▶ Task details:
Reproduce exactly the lines below from the one containing "1. Hunks in order." through the one containing "only timing moves.", including both, and nothing else.

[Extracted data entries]
----------------------------------------

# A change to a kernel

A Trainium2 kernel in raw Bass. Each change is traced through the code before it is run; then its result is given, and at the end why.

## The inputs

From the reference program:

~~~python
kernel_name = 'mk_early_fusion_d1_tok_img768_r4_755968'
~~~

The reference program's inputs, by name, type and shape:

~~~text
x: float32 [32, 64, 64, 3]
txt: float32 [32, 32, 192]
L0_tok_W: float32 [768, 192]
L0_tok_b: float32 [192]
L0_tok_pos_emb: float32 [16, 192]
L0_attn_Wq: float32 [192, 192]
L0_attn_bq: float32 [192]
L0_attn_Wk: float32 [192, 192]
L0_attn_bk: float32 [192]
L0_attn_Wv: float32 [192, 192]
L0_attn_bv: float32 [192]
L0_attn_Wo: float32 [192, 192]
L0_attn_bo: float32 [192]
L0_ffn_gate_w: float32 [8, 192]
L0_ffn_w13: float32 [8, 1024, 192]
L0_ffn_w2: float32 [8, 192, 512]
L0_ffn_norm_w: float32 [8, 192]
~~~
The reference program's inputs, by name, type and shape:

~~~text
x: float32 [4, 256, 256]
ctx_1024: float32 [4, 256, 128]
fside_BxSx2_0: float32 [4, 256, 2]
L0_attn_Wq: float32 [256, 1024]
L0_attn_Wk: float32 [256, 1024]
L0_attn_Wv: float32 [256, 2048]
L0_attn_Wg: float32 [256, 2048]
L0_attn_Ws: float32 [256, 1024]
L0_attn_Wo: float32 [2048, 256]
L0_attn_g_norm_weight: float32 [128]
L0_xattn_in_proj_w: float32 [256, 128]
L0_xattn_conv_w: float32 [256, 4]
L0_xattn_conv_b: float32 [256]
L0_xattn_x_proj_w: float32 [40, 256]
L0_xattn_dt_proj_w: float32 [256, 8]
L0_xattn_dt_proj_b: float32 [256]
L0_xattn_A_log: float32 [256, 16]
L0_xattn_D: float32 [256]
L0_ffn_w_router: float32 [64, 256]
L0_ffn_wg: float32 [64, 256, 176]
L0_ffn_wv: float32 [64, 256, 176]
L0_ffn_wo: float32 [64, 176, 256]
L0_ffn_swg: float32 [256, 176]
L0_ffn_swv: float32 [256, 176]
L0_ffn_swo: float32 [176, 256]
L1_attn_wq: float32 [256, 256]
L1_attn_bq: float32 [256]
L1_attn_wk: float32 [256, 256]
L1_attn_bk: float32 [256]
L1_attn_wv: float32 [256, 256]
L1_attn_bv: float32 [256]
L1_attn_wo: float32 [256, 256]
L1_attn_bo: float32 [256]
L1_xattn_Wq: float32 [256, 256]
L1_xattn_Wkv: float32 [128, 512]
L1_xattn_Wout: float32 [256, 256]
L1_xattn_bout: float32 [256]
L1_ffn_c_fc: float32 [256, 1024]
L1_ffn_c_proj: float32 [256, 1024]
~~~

----------------------------------------

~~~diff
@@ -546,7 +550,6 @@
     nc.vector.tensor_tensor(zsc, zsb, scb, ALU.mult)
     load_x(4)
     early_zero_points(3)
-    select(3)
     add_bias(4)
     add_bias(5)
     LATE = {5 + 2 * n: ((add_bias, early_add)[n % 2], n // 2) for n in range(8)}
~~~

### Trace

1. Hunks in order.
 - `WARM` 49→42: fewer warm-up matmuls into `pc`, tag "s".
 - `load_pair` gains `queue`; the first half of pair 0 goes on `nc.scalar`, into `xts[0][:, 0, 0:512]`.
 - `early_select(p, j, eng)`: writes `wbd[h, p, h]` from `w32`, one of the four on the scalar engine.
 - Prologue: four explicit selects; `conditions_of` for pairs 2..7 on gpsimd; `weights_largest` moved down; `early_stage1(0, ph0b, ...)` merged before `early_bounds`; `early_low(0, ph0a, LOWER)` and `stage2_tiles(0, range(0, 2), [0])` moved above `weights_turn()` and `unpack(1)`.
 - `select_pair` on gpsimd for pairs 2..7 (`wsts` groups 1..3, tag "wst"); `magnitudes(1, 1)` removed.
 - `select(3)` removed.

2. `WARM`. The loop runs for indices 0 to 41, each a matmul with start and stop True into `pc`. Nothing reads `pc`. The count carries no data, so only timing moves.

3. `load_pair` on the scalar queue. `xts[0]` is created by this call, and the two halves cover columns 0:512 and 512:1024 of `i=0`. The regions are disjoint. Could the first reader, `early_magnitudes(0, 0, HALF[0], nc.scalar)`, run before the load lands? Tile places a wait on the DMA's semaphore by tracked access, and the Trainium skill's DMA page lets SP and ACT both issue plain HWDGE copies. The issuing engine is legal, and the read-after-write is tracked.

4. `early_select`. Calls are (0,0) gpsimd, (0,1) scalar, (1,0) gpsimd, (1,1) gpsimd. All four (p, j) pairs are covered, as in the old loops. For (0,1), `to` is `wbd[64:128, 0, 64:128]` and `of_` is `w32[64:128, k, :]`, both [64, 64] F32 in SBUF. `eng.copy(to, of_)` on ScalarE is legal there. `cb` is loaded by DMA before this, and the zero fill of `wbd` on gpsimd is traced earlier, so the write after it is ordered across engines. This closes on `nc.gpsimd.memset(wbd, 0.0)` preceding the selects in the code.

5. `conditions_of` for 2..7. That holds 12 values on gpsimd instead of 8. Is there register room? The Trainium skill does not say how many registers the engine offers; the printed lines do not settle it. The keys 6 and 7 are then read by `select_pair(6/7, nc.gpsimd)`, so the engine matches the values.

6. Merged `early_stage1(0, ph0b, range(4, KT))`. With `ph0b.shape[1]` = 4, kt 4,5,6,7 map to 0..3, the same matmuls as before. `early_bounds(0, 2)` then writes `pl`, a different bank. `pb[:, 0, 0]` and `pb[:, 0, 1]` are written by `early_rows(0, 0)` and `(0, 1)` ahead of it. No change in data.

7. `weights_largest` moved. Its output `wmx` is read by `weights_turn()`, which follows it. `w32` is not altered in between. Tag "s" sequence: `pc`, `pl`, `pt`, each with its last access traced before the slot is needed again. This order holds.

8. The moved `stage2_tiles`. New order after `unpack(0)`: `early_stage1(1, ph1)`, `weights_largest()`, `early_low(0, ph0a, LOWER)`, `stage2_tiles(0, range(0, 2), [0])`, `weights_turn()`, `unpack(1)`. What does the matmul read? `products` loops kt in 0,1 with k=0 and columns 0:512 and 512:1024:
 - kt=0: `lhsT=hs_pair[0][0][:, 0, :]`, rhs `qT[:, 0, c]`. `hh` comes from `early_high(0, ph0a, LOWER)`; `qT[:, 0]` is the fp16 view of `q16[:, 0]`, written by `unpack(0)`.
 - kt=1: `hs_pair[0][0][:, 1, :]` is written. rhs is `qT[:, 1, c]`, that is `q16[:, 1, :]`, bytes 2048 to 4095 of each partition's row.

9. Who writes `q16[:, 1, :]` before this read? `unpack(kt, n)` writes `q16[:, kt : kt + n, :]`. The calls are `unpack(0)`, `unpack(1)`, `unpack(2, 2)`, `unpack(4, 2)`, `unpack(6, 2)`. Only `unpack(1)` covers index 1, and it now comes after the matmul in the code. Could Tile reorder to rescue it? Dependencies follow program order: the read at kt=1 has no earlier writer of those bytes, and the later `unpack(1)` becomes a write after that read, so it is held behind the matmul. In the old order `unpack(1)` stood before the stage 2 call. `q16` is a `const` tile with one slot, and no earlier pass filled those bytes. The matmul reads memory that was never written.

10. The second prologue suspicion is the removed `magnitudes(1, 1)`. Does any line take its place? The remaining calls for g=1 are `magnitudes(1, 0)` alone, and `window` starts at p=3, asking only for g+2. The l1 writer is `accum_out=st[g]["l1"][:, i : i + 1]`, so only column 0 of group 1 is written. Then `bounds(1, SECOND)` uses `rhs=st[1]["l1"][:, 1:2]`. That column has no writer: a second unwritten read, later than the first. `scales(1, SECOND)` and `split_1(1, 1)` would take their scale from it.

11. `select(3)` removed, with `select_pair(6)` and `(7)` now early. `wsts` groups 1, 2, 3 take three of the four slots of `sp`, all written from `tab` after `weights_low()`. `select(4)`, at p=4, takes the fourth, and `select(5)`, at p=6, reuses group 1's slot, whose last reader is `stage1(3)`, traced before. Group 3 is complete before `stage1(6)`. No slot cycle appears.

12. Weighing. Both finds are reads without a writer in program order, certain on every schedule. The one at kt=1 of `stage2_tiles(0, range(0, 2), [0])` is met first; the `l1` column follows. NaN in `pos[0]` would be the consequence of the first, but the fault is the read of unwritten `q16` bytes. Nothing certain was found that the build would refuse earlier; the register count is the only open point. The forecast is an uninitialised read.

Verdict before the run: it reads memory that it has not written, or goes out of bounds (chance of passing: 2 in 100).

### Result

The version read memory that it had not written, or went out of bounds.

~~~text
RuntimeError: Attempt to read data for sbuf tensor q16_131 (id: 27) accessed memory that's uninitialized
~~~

----------------------------------------

▶ Answer for the task:
1. Hunks in order.
 - `WARM` 49→42: fewer warm-up matmuls into `pc`, tag "s".
 - `load_pair` gains `queue`; the first half of pair 0 goes on `nc.scalar`, into `xts[0][:, 0, 0:512]`.
 - `early_select(p, j, eng)`: writes `wbd[h, p, h]` from `w32`, one of the four on the scalar engine.
 - Prologue: four explicit selects; `conditions_of` for pairs 2..7 on gpsimd; `weights_largest` moved down; `early_stage1(0, ph0b, ...)` merged before `early_bounds`; `early_low(0, ph0a, LOWER)` and `stage2_tiles(0, range(0, 2), [0])` moved above `weights_turn()` and `unpack(1)`.
 - `select_pair` on gpsimd for pairs 2..7 (`wsts` groups 1..3, tag "wst"); `magnitudes(1, 1)` removed.
 - `select(3)` removed.

2. `WARM`. The loop runs for indices 0 to 41, each a matmul with start and stop True into `pc`. Nothing reads `pc`. The count carries no data, so only timing moves.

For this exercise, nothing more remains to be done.